L’adeguamento alle normative europee pone dei vincoli che non si riusciranno ad assecondare se il Governo non impone un salto in avanti per quanto concerne i collegamenti tramite banda larga – reali e non solo vantati – per tutto il territorio nazionale.
Non si può pretendere che le aziende operino correttamente in questo ambito se non le si supporta mediante controlli sulle linee di comunicazione per verificare che, quando si paga per un accesso alla banda larga e per una velocità di connessione adeguata a scaricare/elaborare/inviare la mole di dati necessaria ad espletare le pratiche burocratiche via internet, tale accesso e tale velocità siano effettivi. Non basta infatti dire alle aziende che d’ora in poi, per una maggior semplificazione degli adempimenti, dovranno operare tramite web; occorre anche metterle in condizione di poterlo fare nel migliore dei modi.
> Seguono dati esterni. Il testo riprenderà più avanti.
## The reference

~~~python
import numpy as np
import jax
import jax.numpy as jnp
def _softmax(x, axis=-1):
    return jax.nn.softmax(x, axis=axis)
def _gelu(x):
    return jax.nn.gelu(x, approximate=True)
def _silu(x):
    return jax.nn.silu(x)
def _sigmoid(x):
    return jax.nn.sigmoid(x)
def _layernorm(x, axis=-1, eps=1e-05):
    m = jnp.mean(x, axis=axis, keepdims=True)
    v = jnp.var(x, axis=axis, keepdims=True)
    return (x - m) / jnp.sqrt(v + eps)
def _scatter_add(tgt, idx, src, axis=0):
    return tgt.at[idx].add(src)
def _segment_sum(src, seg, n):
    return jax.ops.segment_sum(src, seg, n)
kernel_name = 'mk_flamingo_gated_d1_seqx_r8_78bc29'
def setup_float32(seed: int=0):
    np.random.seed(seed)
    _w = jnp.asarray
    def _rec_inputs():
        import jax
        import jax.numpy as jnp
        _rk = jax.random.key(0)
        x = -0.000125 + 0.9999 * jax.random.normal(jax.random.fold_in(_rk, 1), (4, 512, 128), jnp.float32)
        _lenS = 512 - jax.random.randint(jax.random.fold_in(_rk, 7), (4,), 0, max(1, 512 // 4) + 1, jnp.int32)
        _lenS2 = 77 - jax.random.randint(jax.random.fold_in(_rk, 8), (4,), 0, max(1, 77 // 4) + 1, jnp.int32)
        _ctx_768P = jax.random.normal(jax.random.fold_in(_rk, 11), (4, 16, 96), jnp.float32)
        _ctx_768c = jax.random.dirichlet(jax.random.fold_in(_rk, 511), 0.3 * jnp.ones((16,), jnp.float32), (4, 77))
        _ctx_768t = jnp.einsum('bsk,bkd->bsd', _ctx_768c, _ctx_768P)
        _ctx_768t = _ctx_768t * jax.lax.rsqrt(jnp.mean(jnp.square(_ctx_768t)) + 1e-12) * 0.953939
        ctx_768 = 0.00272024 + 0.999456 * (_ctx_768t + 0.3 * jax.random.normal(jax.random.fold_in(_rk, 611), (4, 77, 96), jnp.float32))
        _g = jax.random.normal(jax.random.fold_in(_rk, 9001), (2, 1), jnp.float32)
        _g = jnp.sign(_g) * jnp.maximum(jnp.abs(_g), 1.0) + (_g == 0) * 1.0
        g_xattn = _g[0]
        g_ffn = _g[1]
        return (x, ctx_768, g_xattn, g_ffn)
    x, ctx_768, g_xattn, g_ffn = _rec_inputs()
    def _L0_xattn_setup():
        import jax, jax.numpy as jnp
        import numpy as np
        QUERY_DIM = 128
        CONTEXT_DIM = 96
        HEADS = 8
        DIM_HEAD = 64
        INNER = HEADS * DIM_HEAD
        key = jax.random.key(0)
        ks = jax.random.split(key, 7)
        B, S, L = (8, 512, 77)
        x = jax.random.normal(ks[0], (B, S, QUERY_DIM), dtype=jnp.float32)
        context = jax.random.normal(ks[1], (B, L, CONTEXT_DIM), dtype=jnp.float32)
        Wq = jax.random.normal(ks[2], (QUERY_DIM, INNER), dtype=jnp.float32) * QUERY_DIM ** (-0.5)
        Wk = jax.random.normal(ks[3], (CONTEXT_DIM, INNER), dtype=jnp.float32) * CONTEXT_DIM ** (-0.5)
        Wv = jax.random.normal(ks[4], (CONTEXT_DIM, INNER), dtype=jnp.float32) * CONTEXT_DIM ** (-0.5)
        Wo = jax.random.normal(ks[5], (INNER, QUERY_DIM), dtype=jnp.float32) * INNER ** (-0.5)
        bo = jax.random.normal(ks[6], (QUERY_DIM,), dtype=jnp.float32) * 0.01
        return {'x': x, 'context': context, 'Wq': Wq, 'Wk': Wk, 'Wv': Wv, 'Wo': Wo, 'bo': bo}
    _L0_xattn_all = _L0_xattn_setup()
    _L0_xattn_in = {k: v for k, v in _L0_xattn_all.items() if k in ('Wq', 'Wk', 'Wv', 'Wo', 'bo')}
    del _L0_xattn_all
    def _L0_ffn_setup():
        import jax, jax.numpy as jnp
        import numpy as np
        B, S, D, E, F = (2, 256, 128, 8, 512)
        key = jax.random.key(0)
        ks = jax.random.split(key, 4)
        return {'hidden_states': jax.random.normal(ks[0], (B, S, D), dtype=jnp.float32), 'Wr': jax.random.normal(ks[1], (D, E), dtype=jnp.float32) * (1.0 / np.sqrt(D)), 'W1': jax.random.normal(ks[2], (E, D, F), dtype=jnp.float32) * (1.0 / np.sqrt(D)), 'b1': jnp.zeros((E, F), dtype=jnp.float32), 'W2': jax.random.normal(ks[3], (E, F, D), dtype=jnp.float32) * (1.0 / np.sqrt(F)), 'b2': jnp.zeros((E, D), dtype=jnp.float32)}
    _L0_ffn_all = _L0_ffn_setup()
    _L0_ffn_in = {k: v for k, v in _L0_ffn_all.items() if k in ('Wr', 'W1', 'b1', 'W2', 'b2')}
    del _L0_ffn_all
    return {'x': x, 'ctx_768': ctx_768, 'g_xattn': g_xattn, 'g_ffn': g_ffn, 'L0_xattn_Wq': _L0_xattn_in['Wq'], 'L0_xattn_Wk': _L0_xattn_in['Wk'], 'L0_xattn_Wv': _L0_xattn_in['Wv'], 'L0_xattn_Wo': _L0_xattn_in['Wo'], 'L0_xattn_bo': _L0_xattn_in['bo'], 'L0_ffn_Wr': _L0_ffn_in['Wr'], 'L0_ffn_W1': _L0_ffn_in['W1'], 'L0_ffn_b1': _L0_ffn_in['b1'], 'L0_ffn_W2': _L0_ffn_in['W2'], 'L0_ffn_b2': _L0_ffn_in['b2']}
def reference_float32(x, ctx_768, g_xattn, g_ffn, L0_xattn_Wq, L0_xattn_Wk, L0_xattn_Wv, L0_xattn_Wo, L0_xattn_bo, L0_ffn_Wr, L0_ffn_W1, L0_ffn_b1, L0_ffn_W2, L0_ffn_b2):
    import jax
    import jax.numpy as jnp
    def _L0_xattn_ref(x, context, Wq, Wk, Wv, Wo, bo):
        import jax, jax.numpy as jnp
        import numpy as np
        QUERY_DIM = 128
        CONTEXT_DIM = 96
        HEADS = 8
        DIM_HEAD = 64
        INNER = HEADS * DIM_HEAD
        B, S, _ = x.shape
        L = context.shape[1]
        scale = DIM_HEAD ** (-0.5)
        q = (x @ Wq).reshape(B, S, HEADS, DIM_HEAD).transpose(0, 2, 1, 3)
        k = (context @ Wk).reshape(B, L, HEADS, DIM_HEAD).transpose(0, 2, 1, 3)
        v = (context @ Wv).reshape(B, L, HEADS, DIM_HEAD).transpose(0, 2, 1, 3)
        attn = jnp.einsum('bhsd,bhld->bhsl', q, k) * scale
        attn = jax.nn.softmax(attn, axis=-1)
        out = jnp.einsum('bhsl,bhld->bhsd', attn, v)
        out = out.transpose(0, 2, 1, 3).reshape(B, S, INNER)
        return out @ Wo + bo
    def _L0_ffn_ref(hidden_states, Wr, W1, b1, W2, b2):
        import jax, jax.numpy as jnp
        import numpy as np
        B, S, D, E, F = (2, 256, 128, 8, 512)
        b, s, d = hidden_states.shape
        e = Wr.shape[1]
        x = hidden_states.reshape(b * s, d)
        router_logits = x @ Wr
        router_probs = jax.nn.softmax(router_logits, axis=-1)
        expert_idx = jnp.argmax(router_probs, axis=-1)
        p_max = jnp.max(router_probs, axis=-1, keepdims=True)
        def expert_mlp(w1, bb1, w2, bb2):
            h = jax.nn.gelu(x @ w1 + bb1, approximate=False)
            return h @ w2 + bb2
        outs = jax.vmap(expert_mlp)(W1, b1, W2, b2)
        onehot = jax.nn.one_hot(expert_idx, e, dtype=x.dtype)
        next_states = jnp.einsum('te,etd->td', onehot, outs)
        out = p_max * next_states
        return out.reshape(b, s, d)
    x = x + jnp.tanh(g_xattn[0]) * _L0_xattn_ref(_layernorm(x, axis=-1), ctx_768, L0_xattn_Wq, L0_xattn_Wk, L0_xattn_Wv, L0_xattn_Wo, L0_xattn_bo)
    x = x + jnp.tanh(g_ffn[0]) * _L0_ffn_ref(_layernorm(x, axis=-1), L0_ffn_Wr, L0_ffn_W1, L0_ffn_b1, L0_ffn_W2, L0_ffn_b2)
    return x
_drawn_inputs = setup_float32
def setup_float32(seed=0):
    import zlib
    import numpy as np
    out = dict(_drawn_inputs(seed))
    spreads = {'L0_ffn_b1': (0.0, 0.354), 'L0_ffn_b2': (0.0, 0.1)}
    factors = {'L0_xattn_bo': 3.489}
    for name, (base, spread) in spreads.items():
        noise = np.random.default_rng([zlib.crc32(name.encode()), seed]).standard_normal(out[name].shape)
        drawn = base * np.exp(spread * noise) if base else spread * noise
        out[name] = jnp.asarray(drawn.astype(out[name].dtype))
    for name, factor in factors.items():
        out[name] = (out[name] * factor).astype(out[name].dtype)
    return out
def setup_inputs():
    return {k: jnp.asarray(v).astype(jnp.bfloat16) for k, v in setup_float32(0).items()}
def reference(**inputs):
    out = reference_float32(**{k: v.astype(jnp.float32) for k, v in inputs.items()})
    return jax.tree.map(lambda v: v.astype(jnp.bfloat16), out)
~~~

Non è un caso se nel 2010 solo il 65,2% delle imprese ha usato i servizi online della Pubblica Amministrazione e solo il 39,3% ha inviato alla PA moduli compilati online. Consideriamo che tra questi moduli sono comprese le dichiarazione relative al reddito d’impresa, all’IVA, alla dogana, ai contributi dei dipendenti; si tratta pertanto di un servizio quanto mai utile che però è stato sottoutilizzato. Il motivo, secondo i dati raccolti dall’Istat, sta nell’eccessiva difficoltà e nel dispendio di tempo richiesto dalle procedure amministrative online, che invece dovrebbero “semplificare la vita” alle imprenditrici e agli imprenditori. In realtà, dal momento in cui la stessa PA richiede un successivo ulteriore invio delle stesse pratiche anche in forma cartacea, per un’impresa su due ciò equivale a uno spreco di tempo, che vanifica le potenzialità di risparmio temporale offerte dal web.
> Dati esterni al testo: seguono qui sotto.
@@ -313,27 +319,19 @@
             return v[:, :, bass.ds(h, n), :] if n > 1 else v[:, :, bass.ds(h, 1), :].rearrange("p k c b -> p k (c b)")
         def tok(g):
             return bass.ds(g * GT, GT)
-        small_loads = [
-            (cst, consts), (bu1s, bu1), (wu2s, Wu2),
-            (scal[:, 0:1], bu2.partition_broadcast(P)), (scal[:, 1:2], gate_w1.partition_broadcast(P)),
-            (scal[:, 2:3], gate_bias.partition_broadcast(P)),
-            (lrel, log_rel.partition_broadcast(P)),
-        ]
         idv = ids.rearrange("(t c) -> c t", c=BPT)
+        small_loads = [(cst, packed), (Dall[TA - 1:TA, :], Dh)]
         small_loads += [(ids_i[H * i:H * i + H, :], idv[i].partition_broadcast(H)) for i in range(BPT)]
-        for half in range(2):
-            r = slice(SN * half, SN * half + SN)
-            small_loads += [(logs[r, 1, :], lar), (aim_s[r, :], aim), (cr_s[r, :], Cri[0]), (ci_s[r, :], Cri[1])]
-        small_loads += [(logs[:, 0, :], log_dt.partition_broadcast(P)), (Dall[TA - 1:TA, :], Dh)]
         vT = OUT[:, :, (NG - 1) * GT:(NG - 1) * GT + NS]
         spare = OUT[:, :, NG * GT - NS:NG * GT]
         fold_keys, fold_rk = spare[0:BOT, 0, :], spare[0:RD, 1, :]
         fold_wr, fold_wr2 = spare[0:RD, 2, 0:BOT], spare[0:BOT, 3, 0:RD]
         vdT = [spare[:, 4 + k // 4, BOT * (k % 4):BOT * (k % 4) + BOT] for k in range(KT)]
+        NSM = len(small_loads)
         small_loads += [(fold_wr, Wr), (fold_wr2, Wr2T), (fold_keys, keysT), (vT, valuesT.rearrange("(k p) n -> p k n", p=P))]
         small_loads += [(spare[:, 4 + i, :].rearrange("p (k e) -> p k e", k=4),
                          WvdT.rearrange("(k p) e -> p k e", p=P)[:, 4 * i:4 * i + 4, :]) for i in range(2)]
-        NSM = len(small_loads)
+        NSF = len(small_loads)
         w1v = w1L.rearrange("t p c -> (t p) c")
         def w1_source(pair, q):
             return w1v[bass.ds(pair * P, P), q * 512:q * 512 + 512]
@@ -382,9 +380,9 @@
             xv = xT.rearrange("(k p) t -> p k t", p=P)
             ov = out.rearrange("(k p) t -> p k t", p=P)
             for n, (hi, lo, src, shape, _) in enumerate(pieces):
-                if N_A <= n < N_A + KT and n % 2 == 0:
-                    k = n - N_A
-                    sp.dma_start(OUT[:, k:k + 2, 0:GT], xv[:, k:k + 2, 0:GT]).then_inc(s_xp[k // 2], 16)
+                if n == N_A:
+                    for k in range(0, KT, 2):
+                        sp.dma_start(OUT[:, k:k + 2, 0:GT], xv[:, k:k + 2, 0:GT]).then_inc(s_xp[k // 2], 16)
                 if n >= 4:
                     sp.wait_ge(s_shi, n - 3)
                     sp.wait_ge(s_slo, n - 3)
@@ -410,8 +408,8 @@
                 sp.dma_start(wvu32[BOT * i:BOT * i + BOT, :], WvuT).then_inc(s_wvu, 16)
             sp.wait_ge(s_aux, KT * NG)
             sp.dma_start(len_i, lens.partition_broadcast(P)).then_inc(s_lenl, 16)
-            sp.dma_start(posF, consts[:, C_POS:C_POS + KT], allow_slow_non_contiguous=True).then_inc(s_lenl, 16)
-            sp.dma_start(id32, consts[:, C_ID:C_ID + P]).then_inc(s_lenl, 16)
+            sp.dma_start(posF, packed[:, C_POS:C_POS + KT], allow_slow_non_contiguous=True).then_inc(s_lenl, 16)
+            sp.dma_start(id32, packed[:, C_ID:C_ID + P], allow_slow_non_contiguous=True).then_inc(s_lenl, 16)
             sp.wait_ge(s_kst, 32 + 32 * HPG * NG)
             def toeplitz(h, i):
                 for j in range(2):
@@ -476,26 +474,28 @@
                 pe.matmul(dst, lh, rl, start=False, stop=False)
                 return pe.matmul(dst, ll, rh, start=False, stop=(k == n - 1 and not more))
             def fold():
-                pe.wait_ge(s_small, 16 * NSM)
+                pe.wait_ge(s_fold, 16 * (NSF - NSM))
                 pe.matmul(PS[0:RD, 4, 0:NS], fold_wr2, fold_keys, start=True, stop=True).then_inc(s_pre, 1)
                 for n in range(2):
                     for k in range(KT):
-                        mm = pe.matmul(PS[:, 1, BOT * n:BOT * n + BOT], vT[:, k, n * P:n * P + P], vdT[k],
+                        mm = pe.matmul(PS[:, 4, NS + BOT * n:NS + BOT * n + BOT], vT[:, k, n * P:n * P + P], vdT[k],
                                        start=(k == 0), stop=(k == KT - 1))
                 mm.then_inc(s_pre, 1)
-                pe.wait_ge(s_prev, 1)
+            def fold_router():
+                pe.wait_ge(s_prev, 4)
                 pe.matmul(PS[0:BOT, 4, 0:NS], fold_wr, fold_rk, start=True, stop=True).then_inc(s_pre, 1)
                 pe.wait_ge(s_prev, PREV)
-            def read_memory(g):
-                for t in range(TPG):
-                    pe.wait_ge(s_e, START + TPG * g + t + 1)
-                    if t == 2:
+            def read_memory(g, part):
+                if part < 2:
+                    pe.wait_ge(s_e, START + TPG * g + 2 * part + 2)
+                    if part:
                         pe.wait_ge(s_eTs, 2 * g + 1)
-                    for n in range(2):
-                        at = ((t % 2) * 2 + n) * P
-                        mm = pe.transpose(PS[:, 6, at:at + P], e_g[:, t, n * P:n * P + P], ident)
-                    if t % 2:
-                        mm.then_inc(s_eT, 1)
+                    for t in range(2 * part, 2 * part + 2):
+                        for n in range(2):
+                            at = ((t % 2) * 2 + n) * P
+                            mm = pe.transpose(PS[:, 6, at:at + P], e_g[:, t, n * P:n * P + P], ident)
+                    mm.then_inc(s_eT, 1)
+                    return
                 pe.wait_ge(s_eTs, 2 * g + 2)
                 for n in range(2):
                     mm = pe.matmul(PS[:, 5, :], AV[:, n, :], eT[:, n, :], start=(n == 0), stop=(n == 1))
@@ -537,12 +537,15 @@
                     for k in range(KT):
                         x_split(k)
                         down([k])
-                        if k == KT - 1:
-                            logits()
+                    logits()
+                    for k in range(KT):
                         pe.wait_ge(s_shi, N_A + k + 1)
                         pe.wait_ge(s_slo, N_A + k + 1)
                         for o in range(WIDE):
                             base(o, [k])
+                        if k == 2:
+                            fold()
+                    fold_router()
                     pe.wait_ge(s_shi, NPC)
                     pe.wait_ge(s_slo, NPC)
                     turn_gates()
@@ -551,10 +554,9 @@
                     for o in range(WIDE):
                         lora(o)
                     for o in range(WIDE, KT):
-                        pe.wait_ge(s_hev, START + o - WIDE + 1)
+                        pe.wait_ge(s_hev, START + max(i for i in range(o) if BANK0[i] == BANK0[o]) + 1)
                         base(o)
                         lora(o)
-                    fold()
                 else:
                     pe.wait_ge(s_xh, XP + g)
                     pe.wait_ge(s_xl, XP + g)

Per quanto concerne i rapporti tra imprese e altri soggetti, come altre imprese o banche, per il 56% delle aziende essi sono automatizzati. Il commercio elettronico viene effettuato da tre imprese su dieci, ma sono pochissime quelle che vendono online i propri prodotti o servizi: si tratta solo del 5,4% delle imprese e del 5% del proprio fatturato, nonostante il mercato dell’online sia in netta crescita. Ciò significa che ancora non tutte le aziende riescono a comprendere come utilizzare al meglio le opportunità offerte dal web, quelle che ne sanno approfittare maggiormente sono le imprese editoriale e quelle alberghiere. D’altro canto si ricorda che il 95% delle imprese italiane sono micro e PMI, e che il divario tra queste e le grandi imprese è ancora molto accentuato: per quanto riguarda l’utilizzo delle tecnologie di terza generazione, il commercio elettronico e per l’accesso a internet con tutti i servizi collegati, compresi i moduli per la PA e le procedure amministrative, è di oltre il 30%.
Altro tema caldo è quello delle tecnologie verdi o Green ICT: ormai un’impresa su due adotta iniziative finalizzate a ridurre il consumo energetico degli apparecchi elettronici per l’informazione e la comunicazione, anche in considerazione del fatto che l’innovazione tecnologica sostenibile è altamente sostenuta dall’Unione Europea che eroga fondi, distribuiti a livello regionale, a questo scopo. Ciononostante, in Italia si hanno ancora problemi a reperire personale esperto in tal senso e qui è proprio la mancanza di tecnici competenti a fare da freno alle aziende.